╭──
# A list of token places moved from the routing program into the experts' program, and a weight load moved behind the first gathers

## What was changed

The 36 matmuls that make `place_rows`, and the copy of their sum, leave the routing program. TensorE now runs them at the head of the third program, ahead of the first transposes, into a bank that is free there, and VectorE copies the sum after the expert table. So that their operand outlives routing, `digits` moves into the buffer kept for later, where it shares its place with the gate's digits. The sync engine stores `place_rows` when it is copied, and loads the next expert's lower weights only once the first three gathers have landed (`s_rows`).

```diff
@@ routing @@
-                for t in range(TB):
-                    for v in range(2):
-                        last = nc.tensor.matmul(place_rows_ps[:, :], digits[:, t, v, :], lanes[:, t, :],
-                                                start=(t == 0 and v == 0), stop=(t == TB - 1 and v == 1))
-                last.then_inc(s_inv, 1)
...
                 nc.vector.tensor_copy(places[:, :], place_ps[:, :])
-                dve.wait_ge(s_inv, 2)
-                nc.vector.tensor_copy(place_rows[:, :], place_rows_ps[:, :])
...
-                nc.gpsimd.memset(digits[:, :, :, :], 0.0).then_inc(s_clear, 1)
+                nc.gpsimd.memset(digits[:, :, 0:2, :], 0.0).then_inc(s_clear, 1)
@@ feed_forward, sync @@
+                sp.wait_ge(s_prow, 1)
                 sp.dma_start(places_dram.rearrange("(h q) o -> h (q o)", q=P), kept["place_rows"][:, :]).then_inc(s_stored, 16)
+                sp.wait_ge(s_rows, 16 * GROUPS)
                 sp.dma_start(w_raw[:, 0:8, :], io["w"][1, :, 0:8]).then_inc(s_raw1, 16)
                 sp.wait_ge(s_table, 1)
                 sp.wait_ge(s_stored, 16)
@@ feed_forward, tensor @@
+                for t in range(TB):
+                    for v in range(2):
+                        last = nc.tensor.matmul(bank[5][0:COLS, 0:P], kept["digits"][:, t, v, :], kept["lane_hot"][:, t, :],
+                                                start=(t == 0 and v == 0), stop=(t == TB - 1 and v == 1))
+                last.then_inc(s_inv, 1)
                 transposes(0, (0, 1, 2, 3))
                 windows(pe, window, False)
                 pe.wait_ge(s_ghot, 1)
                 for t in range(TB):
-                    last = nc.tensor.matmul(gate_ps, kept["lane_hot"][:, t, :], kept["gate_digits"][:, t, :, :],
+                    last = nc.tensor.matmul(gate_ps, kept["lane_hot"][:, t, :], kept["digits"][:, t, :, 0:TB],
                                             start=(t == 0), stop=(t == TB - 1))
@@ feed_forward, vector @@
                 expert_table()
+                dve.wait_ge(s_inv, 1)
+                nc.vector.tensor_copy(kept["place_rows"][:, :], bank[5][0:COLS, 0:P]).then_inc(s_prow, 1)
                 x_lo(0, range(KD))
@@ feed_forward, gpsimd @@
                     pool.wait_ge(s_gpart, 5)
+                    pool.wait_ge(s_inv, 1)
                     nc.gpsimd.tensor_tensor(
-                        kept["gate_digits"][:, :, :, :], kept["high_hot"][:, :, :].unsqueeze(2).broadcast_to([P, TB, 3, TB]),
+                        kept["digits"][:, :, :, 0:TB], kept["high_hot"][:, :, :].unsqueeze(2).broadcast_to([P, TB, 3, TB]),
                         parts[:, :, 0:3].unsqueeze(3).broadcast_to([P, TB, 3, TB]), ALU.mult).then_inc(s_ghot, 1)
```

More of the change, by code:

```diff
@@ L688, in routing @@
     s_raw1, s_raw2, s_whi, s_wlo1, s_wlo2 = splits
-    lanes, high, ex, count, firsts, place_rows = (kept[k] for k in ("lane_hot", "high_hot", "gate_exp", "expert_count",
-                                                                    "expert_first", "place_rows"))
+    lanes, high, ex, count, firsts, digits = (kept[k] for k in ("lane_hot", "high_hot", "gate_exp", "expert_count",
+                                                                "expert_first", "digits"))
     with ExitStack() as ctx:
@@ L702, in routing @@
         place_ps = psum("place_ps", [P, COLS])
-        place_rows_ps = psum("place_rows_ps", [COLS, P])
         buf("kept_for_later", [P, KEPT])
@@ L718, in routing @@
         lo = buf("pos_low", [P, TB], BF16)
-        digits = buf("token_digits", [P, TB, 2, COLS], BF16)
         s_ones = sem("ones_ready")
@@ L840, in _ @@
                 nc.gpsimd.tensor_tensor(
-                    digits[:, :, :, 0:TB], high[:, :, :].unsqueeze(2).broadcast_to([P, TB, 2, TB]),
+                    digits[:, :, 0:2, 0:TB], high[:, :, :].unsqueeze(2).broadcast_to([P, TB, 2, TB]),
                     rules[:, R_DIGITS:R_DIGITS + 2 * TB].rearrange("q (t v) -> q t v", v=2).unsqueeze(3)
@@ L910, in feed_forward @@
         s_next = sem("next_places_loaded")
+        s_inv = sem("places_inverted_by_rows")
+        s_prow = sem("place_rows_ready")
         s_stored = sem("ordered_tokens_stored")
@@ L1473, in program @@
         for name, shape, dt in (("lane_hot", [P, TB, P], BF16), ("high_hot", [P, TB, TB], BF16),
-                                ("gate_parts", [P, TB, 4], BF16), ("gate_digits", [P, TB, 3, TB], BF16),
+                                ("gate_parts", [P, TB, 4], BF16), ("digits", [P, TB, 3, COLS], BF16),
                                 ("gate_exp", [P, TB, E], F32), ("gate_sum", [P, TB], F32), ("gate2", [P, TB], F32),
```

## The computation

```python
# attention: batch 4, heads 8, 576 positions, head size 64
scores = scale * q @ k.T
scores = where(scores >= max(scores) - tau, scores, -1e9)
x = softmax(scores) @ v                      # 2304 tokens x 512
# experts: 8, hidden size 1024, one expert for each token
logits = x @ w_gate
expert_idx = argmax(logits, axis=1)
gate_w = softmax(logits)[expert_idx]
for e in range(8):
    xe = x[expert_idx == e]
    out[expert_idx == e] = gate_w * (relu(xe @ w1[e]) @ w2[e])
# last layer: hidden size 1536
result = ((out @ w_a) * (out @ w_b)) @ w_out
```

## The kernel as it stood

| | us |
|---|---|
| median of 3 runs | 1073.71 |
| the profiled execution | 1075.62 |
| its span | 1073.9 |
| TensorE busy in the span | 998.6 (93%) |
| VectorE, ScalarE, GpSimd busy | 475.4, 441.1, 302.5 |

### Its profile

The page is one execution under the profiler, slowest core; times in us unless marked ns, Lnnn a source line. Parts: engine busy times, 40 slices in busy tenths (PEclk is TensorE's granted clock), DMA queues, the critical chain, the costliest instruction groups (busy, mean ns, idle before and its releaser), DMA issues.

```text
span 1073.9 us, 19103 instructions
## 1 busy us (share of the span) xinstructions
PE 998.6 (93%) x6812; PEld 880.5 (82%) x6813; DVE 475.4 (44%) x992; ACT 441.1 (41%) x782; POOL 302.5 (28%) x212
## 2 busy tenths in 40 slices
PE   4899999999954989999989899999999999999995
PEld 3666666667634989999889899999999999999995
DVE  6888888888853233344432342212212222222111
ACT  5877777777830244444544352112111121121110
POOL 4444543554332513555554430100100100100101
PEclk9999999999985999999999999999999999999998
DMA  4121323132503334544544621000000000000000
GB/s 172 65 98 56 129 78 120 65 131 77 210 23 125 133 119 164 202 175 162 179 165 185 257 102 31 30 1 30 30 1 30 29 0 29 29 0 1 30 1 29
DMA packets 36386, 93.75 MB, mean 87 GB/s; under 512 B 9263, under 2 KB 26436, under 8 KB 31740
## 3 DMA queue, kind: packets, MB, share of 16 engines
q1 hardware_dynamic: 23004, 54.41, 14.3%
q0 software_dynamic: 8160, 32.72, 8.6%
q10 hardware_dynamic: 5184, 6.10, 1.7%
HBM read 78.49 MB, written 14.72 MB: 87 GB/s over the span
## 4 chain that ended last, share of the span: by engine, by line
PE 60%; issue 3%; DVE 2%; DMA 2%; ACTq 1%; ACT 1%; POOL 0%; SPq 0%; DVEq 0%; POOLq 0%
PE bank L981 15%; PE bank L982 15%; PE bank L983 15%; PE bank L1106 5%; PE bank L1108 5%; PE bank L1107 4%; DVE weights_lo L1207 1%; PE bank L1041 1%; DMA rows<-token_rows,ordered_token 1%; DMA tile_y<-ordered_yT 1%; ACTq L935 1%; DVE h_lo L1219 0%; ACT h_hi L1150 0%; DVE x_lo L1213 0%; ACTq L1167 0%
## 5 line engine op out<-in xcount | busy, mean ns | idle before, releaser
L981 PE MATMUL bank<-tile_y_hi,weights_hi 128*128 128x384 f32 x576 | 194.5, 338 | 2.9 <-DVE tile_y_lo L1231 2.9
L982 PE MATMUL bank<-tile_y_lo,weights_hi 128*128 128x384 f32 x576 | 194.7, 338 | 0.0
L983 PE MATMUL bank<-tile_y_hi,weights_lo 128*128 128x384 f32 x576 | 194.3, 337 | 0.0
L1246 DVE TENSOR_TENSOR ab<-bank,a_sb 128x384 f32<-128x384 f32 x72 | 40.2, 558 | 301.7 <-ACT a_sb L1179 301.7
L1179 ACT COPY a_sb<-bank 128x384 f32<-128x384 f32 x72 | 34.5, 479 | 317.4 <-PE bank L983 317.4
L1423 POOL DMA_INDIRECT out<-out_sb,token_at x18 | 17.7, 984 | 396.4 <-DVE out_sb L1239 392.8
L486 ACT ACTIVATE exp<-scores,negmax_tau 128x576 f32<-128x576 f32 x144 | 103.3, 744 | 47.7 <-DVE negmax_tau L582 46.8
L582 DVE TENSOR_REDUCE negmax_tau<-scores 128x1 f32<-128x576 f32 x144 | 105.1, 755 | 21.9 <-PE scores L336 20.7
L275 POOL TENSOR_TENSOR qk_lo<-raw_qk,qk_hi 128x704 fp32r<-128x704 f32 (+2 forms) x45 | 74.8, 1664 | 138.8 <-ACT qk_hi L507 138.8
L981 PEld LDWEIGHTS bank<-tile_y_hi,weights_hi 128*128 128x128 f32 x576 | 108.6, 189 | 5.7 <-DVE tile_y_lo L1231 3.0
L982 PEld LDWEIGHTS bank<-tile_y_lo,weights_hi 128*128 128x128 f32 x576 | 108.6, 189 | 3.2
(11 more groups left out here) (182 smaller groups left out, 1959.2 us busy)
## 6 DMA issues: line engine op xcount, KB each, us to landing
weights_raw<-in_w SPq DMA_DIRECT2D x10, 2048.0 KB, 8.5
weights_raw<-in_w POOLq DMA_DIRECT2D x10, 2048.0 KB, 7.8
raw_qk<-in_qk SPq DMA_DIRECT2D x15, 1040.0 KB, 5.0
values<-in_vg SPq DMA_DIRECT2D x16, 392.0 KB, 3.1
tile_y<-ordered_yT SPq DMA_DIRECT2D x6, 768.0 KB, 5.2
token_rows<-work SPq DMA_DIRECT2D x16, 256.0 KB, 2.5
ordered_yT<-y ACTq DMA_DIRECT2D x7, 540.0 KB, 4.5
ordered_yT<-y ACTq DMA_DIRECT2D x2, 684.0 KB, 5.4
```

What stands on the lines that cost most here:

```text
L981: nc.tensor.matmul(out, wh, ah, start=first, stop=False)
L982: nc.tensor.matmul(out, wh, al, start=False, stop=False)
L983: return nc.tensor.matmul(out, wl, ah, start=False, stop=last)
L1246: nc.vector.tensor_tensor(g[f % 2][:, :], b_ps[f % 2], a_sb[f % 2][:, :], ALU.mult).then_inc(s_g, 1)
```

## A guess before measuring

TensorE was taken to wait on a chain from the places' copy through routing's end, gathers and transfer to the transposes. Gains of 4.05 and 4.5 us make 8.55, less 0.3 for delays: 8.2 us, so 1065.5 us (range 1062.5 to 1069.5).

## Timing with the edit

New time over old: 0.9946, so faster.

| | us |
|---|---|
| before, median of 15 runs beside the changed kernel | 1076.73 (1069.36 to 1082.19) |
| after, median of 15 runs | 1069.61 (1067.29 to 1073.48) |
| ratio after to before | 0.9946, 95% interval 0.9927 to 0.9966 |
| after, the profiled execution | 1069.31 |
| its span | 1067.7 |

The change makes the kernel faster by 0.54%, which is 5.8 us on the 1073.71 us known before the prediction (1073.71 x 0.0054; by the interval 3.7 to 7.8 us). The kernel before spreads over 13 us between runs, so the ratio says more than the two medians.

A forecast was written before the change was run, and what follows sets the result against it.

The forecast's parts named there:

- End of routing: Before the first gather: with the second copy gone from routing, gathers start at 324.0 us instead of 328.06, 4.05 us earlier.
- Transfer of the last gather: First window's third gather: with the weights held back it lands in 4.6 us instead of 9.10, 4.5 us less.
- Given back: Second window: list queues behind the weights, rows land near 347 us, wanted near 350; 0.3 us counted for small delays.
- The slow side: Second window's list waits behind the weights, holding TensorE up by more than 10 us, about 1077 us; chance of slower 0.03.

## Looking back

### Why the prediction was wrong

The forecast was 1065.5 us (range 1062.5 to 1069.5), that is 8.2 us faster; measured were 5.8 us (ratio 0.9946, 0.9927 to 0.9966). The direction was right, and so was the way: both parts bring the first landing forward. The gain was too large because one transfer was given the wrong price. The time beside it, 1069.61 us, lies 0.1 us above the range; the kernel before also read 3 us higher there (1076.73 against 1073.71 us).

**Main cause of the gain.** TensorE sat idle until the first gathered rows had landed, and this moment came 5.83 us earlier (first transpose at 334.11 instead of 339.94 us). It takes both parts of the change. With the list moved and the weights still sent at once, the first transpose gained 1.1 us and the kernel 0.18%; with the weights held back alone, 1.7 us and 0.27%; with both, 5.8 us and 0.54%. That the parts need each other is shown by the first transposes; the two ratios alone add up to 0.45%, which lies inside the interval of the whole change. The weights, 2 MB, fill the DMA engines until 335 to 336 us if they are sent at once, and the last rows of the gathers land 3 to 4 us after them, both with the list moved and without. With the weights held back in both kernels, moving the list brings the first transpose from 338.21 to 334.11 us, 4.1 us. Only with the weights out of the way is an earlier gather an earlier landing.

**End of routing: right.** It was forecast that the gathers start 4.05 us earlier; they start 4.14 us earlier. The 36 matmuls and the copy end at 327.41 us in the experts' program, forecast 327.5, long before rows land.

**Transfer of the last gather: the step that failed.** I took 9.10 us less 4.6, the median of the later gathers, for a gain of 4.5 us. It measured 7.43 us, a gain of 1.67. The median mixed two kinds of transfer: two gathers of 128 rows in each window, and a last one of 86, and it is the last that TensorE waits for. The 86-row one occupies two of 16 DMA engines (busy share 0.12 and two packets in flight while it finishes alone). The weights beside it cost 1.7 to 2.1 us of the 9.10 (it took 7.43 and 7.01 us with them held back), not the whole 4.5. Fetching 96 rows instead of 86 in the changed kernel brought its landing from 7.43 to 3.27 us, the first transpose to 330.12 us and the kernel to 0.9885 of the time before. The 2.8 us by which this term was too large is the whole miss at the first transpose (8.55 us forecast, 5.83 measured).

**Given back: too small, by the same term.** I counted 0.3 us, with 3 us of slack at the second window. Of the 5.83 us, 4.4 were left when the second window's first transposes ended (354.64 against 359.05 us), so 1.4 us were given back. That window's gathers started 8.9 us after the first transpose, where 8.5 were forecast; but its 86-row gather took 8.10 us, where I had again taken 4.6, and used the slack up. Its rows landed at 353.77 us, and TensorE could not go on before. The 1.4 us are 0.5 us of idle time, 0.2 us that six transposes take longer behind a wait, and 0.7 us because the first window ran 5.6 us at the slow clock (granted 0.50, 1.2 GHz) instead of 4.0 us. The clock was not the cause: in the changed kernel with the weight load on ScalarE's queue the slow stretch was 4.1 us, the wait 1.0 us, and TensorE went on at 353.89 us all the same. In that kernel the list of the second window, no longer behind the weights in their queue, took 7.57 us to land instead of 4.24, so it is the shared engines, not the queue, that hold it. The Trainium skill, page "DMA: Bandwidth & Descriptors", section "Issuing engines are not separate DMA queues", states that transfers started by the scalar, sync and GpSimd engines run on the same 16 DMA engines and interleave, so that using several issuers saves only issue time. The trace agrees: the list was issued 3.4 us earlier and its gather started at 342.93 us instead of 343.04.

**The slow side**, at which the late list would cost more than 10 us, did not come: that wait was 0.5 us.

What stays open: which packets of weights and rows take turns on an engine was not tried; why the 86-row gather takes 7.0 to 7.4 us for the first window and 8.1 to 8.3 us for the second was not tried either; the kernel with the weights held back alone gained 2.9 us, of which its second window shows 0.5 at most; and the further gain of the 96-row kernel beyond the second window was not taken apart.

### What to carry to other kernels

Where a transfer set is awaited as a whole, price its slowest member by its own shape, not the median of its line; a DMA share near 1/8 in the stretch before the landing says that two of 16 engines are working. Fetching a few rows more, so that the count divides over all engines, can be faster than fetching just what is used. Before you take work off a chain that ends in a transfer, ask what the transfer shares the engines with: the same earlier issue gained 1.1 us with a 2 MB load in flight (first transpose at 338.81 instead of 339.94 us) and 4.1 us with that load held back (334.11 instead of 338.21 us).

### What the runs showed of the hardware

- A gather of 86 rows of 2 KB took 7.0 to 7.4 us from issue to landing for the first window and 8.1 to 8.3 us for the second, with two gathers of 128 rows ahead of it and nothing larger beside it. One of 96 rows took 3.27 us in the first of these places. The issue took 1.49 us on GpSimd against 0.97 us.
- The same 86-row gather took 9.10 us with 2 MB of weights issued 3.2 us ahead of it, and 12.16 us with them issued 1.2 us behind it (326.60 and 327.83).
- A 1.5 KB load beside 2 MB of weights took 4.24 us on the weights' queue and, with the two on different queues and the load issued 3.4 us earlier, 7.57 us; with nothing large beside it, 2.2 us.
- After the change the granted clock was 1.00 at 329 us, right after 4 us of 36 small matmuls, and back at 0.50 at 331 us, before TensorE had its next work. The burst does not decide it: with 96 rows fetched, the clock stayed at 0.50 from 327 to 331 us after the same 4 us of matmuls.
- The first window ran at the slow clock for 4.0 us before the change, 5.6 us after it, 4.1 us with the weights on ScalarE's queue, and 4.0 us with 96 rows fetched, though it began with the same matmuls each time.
╰──
— Work to be completed —
Among the records, find every line holding the word "span" and copy it.

— Solution to the exercise —
| its span | 1073.9 |
| TensorE busy in the span | 998.6 (93%) |
span 1073.9 us, 19103 instructions
## 1 busy us (share of the span) xinstructions
HBM read 78.49 MB, written 14.72 MB: 87 GB/s over the span
## 4 chain that ended last, share of the span: by engine, by line
| its span | 1067.7 |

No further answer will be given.